Le premier ministre est bloqué dans ses projets et décisions par le parlement ?
Personnellement, je ne connais aucun projet du Premier ministre, et je n'ai jamais eu connaissance d'une décision bloquée par le parlement, mais passons.
Deux solutions toutes simples : Le Premier ministre remet sa démission au Chef de l'Etat, et celui-ci,
-soit l'accepte et nomme quelqu'un de mieux accepté, pour relancer le pays.
-soit la refuse et souhaite garder la meme ligne politique. Dans ce cas, il doit décider simplement de dissoudre l'assemblée.
Si ses raisons sont bonnes, les tunisiens lui redonneront une nouvelle majorité pour renommer son PM, dont il est tant convaincu.
Plutôt que d'aller aux élections et de demander au peuple une majorité, si on est sur de ses idées, des hommes "politiques" sans étoffe parlent de changer la constitution, pour maintenir des ministres sans envergure!!! C'est à ce genre des "pensées" politiques qu'on reconnait un pays sous-développé. les plus arriérés des pays d'Afrique ne feraient pas autrement. Alors les plus arriérés. Les tunisiens savent-ils que le Bénin, le Mali et le Sénégal ont connu, chacun, 3 Présidents élus successifs et 6 à 8 premiers ministres , des sit-in et des révoltes populaires, sans changer de constitution !!!
Mohsen Marzouk vient de montrer, dans ce débat, qu'il n'a pas de vision. il ne parle pas pour BCE, comme un lecteur distrait pourrait le croire, il parle pour lui-même, puisqu'il pense devenir Président. il ne voit pas loin et n'imagine pas l'usage que pourrait faire de ce pouvoir un autre Président, moins intelligent ou moins patriote que lui.
Quant aux élus du peuple qui demandent moins des pouvoirs pour le parlement, cas unique au monde. ils donnent simplement la preuve que le peuple s'est trompé dans ses choix, et qu'ils n'ont pas leur place, dans ces lieux sacrés de la République.

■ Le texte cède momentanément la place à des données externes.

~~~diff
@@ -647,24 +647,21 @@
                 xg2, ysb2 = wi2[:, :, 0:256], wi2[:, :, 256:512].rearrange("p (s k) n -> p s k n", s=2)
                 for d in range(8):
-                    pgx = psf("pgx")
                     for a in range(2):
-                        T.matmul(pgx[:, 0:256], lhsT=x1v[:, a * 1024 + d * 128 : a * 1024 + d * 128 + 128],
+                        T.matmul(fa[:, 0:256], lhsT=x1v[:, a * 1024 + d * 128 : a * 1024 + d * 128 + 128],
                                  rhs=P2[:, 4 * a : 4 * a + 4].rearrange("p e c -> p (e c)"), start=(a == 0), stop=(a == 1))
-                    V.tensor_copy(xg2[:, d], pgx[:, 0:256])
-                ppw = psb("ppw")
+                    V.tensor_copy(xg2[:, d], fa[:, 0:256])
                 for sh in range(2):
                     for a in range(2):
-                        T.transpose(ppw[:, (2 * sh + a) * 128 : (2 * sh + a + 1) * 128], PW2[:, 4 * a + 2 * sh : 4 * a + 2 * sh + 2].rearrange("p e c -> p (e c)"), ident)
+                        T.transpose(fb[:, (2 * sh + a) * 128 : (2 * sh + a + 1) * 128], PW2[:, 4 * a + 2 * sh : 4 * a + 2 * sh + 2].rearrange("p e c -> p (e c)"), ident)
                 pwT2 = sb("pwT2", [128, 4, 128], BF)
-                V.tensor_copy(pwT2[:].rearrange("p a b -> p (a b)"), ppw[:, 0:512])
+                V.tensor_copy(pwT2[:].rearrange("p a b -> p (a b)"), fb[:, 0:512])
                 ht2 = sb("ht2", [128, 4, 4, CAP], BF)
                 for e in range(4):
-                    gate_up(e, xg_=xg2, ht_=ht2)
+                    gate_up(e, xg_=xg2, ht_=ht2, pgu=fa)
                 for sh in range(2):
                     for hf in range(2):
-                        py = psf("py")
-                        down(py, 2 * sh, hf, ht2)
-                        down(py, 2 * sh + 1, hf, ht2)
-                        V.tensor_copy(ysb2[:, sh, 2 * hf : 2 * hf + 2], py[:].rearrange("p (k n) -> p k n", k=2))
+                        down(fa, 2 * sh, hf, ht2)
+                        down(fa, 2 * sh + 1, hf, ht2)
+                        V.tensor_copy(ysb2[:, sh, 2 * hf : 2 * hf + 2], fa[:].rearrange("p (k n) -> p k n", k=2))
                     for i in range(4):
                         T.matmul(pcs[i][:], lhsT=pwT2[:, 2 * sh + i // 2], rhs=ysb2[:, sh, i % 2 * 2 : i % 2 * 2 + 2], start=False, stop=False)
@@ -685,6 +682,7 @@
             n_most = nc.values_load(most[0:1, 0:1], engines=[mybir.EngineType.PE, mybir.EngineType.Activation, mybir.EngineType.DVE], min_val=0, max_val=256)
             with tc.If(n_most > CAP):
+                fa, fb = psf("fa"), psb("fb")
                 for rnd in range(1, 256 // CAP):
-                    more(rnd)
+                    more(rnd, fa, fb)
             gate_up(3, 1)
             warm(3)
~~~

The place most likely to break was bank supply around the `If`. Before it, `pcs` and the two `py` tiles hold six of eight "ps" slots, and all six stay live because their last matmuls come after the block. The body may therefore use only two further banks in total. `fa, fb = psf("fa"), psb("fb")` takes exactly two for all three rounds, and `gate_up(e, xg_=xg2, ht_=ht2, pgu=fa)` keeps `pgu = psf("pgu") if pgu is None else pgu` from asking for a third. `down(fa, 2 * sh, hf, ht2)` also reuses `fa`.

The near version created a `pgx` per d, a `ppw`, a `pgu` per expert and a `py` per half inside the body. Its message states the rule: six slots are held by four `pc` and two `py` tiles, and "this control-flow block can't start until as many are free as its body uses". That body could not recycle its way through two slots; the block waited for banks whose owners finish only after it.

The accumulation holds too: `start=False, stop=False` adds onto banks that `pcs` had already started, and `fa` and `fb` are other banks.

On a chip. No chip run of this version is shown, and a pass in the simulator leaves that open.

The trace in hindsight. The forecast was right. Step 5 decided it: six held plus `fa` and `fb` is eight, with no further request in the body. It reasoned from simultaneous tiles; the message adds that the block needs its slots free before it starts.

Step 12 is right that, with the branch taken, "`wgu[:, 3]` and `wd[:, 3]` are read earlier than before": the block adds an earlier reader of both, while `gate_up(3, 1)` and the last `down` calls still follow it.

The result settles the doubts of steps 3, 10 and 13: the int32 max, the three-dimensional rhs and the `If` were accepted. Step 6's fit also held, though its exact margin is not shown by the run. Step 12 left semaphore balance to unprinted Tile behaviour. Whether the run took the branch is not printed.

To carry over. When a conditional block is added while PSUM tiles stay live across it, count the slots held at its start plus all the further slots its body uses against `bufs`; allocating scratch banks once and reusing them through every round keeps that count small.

Au lieu d'entrer dans un débat médiocre et malvenu, le Pays doit simplement choisir entre le gouvernement Essid et la Constitution.


kameleon78
| 18-04-2016 22:56
Tout à fait d'accord avec vous Synda Tajine, je me suis longtemps exprimé sur ce sujet, je suis d'accord pour modifier les deux articles de lois 32 et 33, moi je propose une troisième solution, organiser un référendum sur le changement de régime politique avec la question : "êtes-vous pour un régime parlementaire ou bien un régime présidentiel?" Ce sera le peuple qui s'exprimera et non les députés. Vous parliez de Ghannouchi et de la Nahda qui restent silencieux sur ce blocage politique, c'est normal c'est le régime choisi par le Gourou National himself qui l'arrange puisque rien ne se décidera sans l'aval du parti islamiste.